The RIAA is sending out advisories to press-contacts at various media outlets about their “Are Your Kids Breaking the Law When They Log On?” campaign, which aims to scare parents into spanking their kids for file-sharing, and comes across as red-scare-era propaganda. It’s funny: Hollywood fought the Red Scare and McCarthyism tooth and nail, but today, they’re more than happy to appropriate its rhetoric and tactics.

Yes, the RIAA advisory notes that 83 percent of teens believe illegally downloading music is morally acceptable and give parents advice like,

SET HOUSE RULES AND SPELL OUT THE CONSEQUENCES OF NON COMPLIANCE. As you consider the potential consequences of illegal file swapping and the danger to your computer you can limit access to illegal sites through parental control software like Cybersitter or NetNanny or through parental controls in AOL or MSN. You can take away Internet privileges for a set amount of time if you feel your child is not obeying the rules.
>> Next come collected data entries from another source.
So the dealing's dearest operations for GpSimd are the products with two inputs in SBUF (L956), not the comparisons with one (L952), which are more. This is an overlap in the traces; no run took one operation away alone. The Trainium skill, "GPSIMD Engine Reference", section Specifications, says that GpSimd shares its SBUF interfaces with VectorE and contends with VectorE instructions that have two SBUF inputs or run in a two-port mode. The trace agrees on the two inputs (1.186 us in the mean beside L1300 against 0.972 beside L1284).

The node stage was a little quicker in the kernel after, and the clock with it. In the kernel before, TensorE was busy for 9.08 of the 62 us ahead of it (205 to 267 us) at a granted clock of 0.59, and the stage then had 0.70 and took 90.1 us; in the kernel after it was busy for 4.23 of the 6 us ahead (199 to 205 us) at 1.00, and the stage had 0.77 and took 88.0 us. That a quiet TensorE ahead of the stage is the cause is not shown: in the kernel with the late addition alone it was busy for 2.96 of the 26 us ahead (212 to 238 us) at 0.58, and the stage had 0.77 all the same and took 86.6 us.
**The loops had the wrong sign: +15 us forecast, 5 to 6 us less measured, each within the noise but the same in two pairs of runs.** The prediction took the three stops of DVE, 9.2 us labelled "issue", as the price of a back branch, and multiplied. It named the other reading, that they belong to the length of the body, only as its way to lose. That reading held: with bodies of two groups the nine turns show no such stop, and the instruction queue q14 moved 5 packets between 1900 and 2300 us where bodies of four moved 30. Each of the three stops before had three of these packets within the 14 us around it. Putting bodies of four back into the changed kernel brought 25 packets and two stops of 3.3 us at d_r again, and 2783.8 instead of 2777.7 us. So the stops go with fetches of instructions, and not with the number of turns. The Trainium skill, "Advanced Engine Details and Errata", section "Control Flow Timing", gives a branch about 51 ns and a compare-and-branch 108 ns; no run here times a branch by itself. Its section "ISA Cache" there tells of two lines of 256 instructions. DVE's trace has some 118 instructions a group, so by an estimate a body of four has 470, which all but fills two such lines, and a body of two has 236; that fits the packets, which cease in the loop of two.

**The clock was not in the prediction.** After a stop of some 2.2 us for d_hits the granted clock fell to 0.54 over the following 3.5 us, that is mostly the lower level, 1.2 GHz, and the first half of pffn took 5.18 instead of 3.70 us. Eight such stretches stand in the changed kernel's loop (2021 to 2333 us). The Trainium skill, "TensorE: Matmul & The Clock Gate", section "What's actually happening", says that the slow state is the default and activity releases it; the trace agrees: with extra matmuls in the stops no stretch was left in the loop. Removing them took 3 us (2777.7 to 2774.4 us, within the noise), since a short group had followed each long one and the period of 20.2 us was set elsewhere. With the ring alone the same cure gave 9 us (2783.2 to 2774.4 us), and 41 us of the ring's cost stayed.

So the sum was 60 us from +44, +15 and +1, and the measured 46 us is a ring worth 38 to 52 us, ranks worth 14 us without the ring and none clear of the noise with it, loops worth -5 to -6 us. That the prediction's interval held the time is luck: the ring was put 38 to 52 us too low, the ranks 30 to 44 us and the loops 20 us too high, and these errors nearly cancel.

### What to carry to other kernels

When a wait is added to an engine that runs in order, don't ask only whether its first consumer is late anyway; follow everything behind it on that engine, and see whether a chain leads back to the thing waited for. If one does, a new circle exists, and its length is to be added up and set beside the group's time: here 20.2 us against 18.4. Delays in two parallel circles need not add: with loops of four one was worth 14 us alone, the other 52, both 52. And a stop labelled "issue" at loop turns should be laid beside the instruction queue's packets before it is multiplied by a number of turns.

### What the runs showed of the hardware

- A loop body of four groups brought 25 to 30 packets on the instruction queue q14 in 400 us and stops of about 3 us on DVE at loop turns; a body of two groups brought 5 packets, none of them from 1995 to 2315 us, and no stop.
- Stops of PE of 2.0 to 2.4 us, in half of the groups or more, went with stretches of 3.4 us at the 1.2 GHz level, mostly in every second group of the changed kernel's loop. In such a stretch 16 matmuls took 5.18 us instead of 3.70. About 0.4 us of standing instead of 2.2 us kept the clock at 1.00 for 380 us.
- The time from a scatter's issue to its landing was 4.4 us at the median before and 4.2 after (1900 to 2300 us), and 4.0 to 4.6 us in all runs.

Oh the horror. How will the Union ever withstand such a shocking outburst of intolerance and McCarthyism?

The only scare tactics here are Cory’s ridiculous overreach in referencing McCarthyism (it’s exactly this sort of thing that helps content companies sell things like the DMCA to Congress and the wider public. It just helps prove the RIAA’s case that those wanting to find a more reasonable solution to the copyright issue are fanatics).

You can read the full text of the RIAA advisory here on Cory’s site.
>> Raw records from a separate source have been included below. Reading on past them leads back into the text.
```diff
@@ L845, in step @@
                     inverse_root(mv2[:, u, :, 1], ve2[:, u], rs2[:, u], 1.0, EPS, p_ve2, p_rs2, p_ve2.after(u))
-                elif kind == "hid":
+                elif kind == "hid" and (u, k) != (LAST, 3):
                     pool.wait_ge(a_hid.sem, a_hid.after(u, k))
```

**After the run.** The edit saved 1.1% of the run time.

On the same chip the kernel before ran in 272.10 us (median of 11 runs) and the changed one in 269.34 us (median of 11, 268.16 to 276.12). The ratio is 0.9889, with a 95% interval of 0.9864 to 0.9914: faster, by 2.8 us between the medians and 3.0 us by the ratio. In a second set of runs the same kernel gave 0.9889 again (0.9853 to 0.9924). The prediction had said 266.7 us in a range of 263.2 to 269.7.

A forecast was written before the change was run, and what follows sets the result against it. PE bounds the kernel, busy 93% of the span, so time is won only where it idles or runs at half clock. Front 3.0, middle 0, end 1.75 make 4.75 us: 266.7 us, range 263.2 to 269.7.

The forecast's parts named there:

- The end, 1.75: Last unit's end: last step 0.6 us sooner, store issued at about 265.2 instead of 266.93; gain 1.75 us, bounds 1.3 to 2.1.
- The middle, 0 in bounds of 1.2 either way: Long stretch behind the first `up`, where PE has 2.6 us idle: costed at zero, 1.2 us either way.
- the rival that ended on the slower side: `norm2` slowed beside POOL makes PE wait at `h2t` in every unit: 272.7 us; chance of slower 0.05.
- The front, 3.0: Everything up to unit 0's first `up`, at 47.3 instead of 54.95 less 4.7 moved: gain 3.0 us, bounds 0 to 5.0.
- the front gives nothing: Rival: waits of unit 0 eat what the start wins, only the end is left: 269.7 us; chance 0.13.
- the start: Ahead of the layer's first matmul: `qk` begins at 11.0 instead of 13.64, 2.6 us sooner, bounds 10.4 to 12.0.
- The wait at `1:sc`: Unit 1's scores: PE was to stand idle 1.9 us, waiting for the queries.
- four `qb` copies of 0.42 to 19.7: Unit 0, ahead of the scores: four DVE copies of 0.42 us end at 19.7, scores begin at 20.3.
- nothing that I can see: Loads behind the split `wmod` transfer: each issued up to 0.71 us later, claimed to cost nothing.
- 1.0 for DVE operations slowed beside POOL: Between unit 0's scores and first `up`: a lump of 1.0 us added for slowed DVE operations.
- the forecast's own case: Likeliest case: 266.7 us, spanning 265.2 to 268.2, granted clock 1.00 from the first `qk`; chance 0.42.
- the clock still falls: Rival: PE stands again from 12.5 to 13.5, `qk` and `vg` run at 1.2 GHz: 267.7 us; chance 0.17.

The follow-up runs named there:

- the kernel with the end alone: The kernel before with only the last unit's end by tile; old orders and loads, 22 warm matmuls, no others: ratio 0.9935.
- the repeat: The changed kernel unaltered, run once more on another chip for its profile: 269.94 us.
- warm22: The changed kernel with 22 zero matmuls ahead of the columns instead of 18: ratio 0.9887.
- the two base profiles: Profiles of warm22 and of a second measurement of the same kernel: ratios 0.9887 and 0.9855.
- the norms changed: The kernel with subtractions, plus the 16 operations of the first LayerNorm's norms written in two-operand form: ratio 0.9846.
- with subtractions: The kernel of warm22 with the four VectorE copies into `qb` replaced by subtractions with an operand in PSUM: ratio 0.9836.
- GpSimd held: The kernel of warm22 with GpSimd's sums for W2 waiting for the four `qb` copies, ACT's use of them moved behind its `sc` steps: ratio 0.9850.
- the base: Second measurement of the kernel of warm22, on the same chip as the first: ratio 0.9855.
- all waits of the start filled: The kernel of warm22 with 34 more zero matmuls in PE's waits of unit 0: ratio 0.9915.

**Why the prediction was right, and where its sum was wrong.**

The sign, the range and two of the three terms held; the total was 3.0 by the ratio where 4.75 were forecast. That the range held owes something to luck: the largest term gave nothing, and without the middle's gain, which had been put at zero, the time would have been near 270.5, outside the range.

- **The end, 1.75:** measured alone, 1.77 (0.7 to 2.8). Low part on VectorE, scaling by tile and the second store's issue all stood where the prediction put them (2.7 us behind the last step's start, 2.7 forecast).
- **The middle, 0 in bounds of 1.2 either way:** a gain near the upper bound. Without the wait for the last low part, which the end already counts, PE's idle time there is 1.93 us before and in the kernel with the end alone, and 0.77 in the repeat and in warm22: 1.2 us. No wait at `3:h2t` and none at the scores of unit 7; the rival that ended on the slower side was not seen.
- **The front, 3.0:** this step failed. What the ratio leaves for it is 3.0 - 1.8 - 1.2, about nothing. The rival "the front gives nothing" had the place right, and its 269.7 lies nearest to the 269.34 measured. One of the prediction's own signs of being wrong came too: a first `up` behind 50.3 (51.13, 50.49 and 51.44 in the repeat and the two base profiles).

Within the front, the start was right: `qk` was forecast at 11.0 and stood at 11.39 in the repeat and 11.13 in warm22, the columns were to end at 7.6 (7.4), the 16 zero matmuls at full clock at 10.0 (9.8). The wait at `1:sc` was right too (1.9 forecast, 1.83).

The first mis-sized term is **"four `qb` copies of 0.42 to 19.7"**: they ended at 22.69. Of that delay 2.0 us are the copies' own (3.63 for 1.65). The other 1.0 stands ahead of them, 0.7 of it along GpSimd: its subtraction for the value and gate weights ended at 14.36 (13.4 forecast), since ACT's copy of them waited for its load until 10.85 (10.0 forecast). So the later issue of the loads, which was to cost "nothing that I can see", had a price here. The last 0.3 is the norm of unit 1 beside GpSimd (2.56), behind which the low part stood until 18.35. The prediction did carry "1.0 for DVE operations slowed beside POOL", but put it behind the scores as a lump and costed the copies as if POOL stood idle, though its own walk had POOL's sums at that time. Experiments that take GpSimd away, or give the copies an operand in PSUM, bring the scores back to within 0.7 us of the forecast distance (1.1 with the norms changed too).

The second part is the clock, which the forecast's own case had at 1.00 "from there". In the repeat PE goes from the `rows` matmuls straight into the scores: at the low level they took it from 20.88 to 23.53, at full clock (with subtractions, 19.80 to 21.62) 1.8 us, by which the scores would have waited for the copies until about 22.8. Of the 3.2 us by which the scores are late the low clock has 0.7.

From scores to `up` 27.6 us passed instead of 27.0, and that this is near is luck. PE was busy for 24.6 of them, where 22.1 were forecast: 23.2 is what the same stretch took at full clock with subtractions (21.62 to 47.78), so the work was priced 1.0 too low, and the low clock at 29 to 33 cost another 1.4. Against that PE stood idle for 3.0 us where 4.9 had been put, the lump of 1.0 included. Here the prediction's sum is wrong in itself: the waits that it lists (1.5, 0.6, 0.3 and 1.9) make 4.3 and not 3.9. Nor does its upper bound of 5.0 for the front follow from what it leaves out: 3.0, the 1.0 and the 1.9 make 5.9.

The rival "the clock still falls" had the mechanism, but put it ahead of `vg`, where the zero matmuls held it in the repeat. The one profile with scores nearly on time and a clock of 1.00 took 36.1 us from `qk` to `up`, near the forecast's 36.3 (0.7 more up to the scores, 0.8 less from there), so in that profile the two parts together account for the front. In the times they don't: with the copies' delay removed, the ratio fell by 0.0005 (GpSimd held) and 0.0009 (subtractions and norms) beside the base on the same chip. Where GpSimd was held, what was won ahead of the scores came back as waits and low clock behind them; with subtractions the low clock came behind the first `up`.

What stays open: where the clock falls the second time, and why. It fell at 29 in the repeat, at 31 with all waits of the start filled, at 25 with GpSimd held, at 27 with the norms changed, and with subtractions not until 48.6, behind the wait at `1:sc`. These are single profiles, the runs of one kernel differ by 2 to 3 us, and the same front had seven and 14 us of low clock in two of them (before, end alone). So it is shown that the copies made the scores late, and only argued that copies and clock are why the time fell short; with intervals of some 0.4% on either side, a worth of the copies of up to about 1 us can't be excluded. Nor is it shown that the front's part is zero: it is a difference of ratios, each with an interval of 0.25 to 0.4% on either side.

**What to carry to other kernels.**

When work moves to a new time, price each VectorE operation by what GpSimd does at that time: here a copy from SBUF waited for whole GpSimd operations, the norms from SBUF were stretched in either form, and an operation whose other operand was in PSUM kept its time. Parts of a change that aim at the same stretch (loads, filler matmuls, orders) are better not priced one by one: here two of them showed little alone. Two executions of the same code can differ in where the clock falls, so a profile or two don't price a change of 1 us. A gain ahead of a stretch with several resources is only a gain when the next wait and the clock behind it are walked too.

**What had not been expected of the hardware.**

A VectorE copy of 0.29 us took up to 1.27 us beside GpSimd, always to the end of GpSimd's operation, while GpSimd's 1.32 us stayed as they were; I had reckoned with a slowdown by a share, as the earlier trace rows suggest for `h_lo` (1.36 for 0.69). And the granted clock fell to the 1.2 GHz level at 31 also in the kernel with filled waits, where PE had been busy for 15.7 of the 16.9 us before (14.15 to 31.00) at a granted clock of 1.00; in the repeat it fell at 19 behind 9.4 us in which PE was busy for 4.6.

What Happened to the Fair Use Religion?

Boing! Boing! is the best weblog, period, as far as I’m concerned, but it’s amusing sometimes to watch the contradictions that show up there occasionally. For example, there was Cory Doctorow who usually runs around extolling the virtues of people producing their own media outside of the staid and boring medica corporations, but who constantly referred to Mel Gibson’s Jesus flick as Gibson’s “vanity project.” Post a novel that couldn’t get sold and that nobody’s going to read on your web site and Cory will link to it in a second — make a movie that everyone derided as a career killer and a joke and watch it become one of the biggest movies ever, and it’s a dumb “vanity project.”

Or look at this post by Xeni Jardin,

Indeed. When I first ran accross the site a month or two ago, I was surprised to see they were (without permission) posting excerpts from an article about Hustler publisher Larry Flynt that I wrote for Wired News. Seeing your work snipped out of context to promote a political agenda you’re not part of is almost as disturbing as… um… a talking, evangelical sock puppet that wants your porn.

“Without permission”??? What happened to the Holy Church of Fair Use and Mandatory Licensing at Boing! Boing!?